The weather has been amazing this week. It just happened one day, when I realized that the air was the absolute perfect temperature on my skin--not hot or cold--and that the pressure in the air was gone. Ahhh! It really gets so bad in the summer that I'm afraid to go outside for fear of getting a headache. But now, it's winter--or whatever. I guess you could call it fall. In my view there are only two seasons in south Florida: pool season and park season.

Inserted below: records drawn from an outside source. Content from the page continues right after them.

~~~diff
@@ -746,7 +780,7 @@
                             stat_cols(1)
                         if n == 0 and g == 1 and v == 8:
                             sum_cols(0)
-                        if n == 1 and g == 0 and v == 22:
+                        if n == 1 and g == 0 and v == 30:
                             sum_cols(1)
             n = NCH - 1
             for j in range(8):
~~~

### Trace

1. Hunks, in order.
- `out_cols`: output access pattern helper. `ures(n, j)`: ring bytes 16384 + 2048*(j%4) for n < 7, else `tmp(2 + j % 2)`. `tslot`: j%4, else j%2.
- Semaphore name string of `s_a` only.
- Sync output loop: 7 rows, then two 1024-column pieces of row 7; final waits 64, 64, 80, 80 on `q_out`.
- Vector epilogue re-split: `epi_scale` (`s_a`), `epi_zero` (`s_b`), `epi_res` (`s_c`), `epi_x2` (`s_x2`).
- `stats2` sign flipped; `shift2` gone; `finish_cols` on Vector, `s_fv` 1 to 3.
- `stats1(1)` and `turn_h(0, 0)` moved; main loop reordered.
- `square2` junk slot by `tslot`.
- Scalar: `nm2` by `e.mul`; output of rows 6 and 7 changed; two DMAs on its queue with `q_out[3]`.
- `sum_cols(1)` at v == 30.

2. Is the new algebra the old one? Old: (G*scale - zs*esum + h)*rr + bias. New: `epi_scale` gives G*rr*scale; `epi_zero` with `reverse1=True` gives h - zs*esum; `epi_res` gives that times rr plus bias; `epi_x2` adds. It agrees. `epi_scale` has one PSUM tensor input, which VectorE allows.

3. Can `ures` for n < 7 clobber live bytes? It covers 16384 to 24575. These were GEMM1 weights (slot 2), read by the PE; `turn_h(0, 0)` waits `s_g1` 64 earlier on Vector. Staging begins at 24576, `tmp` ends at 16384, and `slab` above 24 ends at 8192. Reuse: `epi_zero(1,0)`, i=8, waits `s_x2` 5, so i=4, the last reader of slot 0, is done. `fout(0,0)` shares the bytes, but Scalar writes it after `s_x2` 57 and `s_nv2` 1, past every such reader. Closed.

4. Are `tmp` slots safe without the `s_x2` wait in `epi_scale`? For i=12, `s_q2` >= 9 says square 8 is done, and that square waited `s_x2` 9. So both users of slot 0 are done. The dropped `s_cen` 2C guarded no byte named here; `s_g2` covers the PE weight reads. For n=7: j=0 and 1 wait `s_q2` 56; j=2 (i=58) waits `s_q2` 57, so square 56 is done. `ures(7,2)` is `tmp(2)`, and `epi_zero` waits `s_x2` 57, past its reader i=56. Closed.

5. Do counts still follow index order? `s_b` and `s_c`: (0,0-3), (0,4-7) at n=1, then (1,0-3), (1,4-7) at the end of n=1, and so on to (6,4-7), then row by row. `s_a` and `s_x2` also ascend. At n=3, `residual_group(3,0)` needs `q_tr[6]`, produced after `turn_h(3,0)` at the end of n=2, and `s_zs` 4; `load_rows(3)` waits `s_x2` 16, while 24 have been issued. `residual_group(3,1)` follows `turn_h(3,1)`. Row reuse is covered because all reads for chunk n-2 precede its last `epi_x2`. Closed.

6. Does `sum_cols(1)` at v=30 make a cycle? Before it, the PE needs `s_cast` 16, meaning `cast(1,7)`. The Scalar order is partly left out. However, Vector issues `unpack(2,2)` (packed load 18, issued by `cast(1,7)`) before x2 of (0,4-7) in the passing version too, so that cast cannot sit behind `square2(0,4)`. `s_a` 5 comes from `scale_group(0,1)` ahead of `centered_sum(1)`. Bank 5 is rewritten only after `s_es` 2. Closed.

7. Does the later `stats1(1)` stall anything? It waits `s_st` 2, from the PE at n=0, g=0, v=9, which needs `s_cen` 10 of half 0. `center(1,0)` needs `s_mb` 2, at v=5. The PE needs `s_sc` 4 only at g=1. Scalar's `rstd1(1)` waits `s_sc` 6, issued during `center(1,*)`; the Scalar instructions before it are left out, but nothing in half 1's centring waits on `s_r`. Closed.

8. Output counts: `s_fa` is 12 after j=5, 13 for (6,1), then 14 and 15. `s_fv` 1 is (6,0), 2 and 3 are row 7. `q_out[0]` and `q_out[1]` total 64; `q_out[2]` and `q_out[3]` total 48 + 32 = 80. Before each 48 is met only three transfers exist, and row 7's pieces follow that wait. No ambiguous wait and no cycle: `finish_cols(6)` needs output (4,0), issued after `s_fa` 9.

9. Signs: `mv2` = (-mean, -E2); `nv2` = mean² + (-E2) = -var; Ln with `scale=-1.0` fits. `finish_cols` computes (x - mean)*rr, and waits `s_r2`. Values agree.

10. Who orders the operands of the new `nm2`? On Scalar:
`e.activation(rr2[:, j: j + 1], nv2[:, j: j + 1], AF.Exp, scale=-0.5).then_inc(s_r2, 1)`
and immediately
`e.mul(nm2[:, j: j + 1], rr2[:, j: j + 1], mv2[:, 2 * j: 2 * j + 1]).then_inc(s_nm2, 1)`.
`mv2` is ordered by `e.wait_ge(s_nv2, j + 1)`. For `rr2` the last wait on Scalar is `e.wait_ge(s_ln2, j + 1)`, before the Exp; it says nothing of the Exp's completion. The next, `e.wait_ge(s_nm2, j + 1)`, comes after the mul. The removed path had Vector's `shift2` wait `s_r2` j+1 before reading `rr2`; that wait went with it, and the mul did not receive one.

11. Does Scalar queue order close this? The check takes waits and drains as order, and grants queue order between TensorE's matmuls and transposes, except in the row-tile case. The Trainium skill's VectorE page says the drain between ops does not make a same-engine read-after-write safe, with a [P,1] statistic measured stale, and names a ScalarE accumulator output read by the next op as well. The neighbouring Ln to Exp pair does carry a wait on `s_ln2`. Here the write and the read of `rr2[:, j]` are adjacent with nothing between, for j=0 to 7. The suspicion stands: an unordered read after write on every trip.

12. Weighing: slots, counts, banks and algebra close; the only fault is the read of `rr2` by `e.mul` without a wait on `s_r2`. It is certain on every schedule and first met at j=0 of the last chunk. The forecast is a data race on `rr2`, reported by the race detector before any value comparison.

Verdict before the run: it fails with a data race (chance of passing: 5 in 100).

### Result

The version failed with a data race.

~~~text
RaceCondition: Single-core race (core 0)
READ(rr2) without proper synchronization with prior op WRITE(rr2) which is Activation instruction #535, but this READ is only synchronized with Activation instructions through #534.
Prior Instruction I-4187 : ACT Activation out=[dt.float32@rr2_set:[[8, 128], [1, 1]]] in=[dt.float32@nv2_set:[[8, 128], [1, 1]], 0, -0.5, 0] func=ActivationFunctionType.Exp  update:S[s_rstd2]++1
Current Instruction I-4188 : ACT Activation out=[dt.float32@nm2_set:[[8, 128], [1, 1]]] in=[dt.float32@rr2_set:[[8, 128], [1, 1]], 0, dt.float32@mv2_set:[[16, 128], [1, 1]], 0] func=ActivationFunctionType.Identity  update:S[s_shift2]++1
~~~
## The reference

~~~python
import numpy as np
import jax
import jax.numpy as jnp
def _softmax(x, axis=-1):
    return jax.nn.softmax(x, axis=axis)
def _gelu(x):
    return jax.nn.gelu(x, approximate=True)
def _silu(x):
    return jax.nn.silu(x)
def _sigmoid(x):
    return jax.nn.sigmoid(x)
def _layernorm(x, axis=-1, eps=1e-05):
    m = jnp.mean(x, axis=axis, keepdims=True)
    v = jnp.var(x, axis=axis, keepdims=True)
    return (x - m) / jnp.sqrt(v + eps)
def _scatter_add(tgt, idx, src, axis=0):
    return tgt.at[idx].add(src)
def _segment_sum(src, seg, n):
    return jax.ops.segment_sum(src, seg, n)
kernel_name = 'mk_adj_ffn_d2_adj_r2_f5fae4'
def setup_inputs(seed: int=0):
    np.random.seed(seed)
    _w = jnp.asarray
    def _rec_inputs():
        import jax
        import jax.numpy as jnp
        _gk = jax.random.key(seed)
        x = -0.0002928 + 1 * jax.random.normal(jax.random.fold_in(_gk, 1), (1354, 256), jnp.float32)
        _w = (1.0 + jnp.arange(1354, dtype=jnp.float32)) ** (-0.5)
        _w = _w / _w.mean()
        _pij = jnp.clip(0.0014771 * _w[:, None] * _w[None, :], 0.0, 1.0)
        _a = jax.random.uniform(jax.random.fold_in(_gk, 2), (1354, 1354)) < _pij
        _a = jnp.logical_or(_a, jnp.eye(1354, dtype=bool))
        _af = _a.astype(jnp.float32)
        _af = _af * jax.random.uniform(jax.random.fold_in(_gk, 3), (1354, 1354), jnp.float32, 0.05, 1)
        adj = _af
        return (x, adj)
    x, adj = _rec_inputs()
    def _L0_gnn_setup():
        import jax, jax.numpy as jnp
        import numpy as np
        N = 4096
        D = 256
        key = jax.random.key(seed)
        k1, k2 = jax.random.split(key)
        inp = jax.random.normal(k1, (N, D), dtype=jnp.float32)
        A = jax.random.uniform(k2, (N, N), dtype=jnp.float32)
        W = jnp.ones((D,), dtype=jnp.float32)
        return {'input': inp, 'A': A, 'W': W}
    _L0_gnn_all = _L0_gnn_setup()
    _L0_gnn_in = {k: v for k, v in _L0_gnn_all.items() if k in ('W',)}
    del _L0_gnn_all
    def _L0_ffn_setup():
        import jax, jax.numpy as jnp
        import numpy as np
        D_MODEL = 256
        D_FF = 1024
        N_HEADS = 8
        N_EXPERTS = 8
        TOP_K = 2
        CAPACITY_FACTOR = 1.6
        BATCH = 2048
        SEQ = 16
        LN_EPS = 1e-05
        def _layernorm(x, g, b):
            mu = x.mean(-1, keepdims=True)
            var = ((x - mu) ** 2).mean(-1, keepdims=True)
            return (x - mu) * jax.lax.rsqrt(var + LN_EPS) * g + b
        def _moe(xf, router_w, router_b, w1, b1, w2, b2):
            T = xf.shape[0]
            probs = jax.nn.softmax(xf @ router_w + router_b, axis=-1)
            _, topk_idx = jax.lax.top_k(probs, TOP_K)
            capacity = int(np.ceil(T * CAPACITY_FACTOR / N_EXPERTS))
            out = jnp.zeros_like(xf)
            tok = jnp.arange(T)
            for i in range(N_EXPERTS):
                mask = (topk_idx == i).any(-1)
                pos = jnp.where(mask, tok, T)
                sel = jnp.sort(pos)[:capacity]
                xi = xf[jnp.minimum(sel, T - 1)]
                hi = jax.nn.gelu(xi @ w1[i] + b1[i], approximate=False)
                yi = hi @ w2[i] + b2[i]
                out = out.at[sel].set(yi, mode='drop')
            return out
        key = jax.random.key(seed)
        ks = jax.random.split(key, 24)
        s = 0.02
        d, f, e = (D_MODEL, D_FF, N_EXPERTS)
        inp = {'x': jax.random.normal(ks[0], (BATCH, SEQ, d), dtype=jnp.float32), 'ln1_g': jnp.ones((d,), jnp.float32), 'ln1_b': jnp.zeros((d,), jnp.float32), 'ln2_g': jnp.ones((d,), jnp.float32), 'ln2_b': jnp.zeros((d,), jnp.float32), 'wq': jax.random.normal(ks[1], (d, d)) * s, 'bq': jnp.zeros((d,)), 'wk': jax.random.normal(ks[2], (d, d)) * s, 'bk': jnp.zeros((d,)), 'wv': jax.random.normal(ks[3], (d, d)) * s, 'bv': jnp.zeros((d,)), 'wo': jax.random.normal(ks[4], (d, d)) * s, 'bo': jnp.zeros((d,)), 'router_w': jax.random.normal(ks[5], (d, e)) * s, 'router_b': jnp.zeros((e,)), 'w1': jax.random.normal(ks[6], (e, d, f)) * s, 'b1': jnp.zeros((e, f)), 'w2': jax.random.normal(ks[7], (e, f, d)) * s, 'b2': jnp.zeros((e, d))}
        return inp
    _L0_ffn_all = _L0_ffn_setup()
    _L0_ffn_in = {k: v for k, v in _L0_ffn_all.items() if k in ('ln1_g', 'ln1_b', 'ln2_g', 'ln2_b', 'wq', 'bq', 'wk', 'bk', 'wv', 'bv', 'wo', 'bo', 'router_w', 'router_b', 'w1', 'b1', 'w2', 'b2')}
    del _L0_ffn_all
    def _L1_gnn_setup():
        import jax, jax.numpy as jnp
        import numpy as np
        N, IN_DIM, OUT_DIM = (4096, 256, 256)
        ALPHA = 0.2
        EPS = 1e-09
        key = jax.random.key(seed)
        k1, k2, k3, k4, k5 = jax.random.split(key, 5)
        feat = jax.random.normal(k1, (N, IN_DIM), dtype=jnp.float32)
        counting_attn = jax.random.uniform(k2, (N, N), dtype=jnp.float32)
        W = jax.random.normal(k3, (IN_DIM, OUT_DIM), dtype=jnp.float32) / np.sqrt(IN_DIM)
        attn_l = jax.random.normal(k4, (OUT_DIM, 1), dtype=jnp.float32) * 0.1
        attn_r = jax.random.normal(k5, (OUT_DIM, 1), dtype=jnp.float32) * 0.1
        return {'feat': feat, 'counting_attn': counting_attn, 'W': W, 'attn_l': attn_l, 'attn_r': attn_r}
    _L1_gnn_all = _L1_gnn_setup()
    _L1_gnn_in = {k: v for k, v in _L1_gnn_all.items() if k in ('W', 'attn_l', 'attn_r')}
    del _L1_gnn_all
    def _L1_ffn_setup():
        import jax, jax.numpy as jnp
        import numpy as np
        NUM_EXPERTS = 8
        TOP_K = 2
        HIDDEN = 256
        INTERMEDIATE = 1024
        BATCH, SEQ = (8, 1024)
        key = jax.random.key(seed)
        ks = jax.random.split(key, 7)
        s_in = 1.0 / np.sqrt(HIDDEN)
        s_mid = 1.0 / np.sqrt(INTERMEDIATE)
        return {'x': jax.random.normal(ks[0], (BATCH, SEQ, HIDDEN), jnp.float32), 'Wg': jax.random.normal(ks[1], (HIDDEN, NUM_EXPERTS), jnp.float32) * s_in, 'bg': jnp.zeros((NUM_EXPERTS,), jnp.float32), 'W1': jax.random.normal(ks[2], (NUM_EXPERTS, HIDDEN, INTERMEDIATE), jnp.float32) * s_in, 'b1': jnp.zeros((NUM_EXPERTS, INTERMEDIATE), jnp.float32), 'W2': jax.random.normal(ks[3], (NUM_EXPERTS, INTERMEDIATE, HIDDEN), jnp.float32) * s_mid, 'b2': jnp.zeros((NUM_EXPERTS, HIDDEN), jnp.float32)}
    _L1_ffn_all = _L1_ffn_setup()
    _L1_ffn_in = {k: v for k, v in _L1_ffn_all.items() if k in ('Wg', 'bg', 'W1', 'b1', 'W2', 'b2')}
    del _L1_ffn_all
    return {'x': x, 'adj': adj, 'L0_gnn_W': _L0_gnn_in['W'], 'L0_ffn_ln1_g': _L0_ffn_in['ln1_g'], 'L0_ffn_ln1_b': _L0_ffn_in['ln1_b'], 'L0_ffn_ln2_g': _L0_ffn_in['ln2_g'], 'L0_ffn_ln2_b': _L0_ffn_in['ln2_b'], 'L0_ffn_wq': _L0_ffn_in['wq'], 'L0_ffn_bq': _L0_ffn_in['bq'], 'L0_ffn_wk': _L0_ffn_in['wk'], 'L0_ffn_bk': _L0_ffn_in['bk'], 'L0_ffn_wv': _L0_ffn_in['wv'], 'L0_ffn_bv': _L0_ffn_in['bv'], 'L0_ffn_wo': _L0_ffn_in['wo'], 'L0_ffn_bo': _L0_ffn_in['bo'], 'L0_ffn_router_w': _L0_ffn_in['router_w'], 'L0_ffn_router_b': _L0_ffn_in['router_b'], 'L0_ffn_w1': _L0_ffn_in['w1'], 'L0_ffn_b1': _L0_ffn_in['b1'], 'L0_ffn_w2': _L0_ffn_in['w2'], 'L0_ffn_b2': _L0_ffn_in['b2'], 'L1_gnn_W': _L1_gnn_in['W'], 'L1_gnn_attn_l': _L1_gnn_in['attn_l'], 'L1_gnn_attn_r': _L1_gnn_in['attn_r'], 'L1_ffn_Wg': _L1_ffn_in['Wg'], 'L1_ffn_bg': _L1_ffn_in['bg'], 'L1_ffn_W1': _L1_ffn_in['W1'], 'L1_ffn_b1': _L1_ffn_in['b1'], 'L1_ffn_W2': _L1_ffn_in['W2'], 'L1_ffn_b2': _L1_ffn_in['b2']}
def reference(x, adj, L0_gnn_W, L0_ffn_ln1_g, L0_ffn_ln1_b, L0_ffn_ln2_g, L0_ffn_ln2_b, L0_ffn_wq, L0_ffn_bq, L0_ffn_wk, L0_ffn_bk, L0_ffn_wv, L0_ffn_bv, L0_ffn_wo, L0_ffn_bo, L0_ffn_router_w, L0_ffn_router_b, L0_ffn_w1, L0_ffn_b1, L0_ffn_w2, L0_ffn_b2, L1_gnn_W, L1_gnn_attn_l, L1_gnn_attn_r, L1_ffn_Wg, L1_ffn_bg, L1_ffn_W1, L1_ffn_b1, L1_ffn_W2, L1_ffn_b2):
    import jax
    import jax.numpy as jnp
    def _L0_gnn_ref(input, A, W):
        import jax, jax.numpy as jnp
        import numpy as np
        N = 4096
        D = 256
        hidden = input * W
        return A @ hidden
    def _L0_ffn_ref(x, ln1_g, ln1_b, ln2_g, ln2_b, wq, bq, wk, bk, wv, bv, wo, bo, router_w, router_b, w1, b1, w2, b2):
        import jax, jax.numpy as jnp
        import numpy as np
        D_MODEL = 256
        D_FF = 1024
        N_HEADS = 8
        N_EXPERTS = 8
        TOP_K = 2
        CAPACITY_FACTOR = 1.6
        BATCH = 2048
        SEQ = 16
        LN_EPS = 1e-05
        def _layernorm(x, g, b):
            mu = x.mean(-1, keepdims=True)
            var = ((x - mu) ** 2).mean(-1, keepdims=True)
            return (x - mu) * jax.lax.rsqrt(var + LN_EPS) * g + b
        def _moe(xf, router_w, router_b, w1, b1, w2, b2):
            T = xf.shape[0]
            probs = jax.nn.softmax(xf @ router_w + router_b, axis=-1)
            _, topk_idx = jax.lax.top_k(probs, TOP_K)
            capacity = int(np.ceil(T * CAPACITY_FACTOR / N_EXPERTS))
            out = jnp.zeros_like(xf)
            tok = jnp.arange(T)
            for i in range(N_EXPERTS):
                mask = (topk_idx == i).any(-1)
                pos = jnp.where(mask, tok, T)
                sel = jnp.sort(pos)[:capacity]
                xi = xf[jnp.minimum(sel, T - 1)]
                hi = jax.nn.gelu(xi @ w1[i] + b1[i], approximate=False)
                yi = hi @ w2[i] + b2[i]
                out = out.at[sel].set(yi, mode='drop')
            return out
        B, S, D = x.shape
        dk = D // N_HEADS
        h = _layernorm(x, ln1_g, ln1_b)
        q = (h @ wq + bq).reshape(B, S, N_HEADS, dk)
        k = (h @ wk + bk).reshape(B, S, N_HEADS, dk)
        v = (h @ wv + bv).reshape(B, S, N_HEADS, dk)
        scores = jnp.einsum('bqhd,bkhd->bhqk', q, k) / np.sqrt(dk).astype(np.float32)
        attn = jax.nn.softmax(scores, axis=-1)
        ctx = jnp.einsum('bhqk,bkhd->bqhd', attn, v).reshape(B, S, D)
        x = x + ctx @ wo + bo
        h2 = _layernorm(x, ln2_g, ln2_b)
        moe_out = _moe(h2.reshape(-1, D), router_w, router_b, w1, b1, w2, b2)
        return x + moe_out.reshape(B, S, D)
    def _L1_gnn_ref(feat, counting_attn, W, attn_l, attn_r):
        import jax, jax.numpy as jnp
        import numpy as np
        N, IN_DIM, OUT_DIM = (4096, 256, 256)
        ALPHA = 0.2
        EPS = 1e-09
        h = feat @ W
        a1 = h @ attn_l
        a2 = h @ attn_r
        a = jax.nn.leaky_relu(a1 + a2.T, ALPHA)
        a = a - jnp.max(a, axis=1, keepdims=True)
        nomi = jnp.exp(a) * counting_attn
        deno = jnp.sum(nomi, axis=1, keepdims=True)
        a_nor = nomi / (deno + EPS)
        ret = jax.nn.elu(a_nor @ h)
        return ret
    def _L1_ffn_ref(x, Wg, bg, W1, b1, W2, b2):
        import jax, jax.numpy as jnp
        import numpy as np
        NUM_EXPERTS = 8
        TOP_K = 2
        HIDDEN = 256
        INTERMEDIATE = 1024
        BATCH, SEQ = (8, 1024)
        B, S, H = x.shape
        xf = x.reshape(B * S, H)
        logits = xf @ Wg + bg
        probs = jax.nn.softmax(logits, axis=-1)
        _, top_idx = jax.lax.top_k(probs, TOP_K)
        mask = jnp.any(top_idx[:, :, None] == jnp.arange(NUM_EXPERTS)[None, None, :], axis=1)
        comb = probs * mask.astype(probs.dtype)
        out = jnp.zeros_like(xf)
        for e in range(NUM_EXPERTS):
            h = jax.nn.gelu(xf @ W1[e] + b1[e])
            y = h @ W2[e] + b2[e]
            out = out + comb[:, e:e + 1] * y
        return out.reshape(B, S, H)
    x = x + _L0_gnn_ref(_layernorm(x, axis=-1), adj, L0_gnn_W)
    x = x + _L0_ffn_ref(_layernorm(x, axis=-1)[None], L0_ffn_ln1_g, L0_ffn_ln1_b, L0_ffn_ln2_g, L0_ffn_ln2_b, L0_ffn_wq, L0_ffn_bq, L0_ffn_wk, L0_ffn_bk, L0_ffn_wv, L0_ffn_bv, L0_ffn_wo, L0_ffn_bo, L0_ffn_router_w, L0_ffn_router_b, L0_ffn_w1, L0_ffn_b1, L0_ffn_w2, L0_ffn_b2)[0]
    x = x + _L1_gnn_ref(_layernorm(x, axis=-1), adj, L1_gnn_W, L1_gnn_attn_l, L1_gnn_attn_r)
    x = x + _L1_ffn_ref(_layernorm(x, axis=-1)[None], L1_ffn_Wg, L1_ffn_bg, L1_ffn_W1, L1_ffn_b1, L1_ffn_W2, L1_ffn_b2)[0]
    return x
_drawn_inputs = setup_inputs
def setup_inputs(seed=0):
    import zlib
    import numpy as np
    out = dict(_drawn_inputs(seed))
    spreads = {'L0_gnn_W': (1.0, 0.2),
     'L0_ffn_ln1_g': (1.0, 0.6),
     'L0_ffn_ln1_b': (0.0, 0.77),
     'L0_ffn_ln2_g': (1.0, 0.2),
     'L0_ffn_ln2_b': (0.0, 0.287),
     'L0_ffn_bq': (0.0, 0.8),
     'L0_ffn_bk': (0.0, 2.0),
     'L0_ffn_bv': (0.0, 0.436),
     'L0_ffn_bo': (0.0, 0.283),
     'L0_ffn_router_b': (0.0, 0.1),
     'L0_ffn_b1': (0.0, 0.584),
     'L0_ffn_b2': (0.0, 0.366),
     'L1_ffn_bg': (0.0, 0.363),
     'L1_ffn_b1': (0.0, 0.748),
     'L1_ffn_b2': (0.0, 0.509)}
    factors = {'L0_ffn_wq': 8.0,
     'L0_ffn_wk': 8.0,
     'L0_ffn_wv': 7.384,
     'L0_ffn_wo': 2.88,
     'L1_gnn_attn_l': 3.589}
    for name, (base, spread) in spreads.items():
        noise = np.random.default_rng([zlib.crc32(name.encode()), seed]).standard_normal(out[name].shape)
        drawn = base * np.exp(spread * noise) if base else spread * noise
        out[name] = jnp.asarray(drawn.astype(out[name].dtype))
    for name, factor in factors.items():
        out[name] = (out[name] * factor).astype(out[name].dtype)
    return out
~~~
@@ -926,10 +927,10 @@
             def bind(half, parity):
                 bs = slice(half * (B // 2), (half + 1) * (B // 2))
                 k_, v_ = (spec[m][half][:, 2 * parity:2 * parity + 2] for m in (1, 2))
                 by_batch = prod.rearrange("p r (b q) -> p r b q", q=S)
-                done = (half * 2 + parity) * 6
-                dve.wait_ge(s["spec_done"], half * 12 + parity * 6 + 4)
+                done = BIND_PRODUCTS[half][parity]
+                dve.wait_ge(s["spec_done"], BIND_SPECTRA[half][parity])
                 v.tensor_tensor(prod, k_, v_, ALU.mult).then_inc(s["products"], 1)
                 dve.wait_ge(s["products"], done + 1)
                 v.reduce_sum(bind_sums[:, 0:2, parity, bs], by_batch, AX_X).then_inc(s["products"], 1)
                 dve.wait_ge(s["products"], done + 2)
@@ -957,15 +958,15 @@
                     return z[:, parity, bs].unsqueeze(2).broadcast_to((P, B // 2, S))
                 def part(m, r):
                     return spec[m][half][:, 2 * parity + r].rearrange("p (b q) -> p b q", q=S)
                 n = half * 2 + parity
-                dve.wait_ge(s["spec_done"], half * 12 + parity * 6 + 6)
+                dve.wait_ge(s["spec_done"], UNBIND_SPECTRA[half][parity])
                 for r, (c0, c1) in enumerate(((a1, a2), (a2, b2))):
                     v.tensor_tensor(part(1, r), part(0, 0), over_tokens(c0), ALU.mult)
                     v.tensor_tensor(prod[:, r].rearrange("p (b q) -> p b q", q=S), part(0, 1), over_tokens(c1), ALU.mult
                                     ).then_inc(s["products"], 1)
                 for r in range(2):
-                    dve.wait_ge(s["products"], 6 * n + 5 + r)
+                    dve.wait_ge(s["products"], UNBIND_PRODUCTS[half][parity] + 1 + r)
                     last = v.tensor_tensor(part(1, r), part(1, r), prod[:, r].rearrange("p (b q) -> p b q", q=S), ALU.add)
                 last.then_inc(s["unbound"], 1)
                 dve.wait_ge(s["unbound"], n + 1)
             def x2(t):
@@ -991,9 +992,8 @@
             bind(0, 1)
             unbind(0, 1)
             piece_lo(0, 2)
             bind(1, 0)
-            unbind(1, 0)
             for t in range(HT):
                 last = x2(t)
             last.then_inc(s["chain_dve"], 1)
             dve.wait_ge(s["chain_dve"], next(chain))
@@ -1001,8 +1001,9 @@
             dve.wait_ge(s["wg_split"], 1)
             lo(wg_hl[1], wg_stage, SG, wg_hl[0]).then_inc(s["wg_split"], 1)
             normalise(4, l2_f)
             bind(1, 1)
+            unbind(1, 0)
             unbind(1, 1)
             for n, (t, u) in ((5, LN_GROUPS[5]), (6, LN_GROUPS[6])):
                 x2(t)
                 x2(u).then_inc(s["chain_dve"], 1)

I think I will enjoy park season this year for a few reasons. Marissa is now old enough to climb on everything without me having to watch her so much (unlike last year as a one year old). The other day she and her friend took off their shoes somewhere in the park and were running around for over an hour like that. I wish I had a picture, but she kind of always looks like an orphan or a homeless person these days, what with her knocked out tooth, her wild hair that she always pulls out and the bare feet. She has fun anyway. Connor is not old enough to go anywhere yet and Erin and Alex are still young enough to find the park an extremely exciting place to go. As for me, I need the time with my friends too. Much better than taking all the kids to the pool and attempting to have a conversation with the moms while trying to keep your kids from drowning. Park season.

The Bad
Also, I have been so overwhelmed with taking care of the house lately. I'm hoping that spending more time at the park and in the backyard will help this problem some. I'm not talking about having a spotless house; I'm talking about doing normal everyday things like dishes and laundry and picking up. At least once or twice a week I feel down about my inability to do these simple things. In a matter or two days or less the house gets completely trashed, like really bad. It is so frustrating! It's like stringing beads on a string without a knot on the end of it.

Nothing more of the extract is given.